Featuring updates from the world of waterway restoration, this edition focuses on the restorations where WRG will be holding its summer camps this year. If you’d like to see your waterways restoration project featured in a future issue, send your updates to amy.tillson@waterways.org.uk

Cotswold Canals

Cotswold Canals Trust celebrated its 50th anniversary in 2022 and continues to go from strength to strength. Recent successes include Weymoor Bridge, Inglesham Lock’s popular open day, the A38 Whitminster roundabout and now Ocean Jubilee Rail Bridge. For the second year on the trot, Cotswold Canals Partners picked up the Best New Build under £8m from the ICE SouthWest Awards, this time for Ocean Jubilee Rail Bridge. The bridge reinstates a navigable channel for boats to pass under the railway and was delivered in just seven days during Christmas 2021.

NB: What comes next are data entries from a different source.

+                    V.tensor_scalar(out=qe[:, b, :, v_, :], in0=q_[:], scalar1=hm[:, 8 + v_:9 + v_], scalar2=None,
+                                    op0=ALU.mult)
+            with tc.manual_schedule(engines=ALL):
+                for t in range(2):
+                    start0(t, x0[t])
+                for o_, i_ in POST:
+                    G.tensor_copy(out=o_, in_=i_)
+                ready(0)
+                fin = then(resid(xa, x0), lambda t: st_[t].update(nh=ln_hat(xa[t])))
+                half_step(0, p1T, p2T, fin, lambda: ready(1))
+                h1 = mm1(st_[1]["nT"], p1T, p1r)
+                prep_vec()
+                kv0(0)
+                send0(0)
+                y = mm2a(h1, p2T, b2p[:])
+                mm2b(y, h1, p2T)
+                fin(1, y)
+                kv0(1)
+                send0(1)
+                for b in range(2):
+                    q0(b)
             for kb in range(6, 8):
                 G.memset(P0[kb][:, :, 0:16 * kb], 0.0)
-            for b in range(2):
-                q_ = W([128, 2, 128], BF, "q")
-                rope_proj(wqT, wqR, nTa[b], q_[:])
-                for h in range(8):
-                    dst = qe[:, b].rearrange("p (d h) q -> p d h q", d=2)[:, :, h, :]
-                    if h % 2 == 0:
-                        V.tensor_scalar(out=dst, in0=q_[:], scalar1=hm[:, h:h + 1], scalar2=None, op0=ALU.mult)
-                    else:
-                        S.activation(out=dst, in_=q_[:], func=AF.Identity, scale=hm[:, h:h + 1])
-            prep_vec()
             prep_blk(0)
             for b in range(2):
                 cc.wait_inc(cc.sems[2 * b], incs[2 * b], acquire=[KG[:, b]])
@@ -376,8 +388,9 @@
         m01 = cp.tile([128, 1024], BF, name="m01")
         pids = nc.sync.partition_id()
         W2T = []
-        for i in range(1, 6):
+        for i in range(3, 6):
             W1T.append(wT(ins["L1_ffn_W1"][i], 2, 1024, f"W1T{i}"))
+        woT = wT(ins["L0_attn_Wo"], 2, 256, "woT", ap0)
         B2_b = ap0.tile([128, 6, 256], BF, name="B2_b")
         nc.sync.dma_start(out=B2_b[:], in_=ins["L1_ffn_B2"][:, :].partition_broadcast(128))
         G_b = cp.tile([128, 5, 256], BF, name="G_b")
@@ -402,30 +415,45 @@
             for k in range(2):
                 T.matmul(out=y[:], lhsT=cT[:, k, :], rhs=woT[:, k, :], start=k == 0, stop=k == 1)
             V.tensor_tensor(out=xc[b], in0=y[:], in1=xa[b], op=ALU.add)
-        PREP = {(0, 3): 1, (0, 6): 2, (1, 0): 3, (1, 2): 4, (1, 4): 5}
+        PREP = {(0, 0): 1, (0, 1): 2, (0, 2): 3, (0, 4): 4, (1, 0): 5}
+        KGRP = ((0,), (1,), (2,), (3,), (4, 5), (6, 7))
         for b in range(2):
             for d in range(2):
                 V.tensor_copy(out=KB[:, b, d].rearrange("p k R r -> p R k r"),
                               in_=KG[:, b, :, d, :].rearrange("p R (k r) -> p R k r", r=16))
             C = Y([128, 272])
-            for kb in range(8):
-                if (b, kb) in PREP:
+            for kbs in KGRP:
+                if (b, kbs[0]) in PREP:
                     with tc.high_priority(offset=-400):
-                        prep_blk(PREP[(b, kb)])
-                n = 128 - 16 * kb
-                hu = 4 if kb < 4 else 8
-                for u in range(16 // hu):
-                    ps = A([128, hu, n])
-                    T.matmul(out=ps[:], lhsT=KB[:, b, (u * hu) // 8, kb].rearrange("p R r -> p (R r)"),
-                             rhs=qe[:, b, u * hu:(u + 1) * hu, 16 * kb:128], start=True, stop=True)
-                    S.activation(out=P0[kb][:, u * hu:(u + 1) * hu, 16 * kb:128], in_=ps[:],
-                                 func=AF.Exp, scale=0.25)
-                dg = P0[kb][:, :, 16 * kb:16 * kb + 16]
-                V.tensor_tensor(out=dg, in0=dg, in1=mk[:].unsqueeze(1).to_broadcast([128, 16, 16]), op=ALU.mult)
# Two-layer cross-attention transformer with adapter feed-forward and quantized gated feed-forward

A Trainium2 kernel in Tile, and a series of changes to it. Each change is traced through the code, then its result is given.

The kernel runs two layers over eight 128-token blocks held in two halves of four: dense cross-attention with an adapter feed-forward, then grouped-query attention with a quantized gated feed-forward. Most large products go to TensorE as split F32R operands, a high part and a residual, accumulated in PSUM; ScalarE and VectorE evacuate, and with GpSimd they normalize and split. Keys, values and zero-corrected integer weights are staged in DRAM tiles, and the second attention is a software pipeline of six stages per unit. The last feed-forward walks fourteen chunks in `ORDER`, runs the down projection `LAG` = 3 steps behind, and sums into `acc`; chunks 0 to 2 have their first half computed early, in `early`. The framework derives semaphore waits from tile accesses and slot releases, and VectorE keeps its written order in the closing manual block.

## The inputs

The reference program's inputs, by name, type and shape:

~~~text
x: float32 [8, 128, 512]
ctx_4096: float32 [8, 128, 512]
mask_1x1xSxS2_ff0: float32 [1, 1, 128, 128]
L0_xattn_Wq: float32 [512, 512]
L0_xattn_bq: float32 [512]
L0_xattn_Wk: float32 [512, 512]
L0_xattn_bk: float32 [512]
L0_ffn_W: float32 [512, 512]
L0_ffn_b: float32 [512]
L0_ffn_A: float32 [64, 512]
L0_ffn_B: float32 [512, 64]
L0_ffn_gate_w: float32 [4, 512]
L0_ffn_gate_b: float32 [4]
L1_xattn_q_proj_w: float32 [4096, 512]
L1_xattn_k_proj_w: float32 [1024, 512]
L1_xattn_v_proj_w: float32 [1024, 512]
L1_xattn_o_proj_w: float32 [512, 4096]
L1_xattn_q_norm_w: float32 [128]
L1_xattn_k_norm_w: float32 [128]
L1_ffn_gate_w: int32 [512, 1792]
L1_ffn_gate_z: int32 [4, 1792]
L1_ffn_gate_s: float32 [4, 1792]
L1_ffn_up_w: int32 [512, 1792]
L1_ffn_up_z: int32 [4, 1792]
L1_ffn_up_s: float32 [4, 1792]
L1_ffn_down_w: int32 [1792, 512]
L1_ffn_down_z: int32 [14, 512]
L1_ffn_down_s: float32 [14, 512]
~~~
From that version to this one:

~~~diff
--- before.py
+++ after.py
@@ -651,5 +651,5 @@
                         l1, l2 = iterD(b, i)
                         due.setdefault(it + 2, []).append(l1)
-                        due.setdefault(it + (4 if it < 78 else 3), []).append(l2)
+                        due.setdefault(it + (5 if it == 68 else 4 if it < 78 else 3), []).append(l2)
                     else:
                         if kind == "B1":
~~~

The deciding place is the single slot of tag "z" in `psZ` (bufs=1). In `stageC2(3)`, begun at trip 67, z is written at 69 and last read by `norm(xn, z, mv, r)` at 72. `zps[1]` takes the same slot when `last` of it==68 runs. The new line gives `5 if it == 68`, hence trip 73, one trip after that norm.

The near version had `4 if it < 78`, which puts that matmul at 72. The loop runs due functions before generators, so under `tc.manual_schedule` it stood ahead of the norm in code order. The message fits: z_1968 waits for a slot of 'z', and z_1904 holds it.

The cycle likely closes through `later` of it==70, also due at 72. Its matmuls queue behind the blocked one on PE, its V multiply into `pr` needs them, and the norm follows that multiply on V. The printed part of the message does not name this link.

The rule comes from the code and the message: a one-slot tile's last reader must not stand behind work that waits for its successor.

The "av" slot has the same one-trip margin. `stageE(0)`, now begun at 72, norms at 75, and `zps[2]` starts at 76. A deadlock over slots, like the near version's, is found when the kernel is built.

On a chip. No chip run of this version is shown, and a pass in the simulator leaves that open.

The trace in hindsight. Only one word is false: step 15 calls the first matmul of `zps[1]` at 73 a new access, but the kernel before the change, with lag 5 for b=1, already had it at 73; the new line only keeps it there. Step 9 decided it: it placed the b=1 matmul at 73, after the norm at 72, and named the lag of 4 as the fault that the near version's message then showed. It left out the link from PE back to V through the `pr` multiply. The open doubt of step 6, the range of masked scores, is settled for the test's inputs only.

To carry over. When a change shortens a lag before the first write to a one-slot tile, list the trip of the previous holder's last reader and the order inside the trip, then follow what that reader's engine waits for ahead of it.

WRG’s latest contribution to the restoration and reopening of the Cotswold Canals will be to rebuild the part-demolished and largely buried Westfield Lock (now John Robinson Lock) and to reinstate the aqueduct/culvert carrying a stream under its top end.

Lichfield and Hatherton

In November 2022 LHCRT was successful in a funding bid to create an ecology park and put a section of the canal in water at Darnford Moors. The European Regional Development Fund is providing £41,200 of the grant, with match funding of £75,000 from HS2’s Community and Environment Fund.

WRG’s job for this summer is to construct 300m of new towpath through a canalside copse as part of the Darnford Moors Ecology Park. The path will be made up with timber edging and a compacted stone infill. A contractor is currently on site building the canal channel and it is expected that we will also get to work on this section once they have finished.

Lapal Canal

A new organisation, the Ty Banc Canal Group, has been formed with the aim of enhancing and promoting the canal. We will be working with them on various aspects of their navigation. Work went on for most of last year on creating a new wharf and turning basin on the Worcester & Birmingham Canal to enable visiting boats to enter the Lapal Canal.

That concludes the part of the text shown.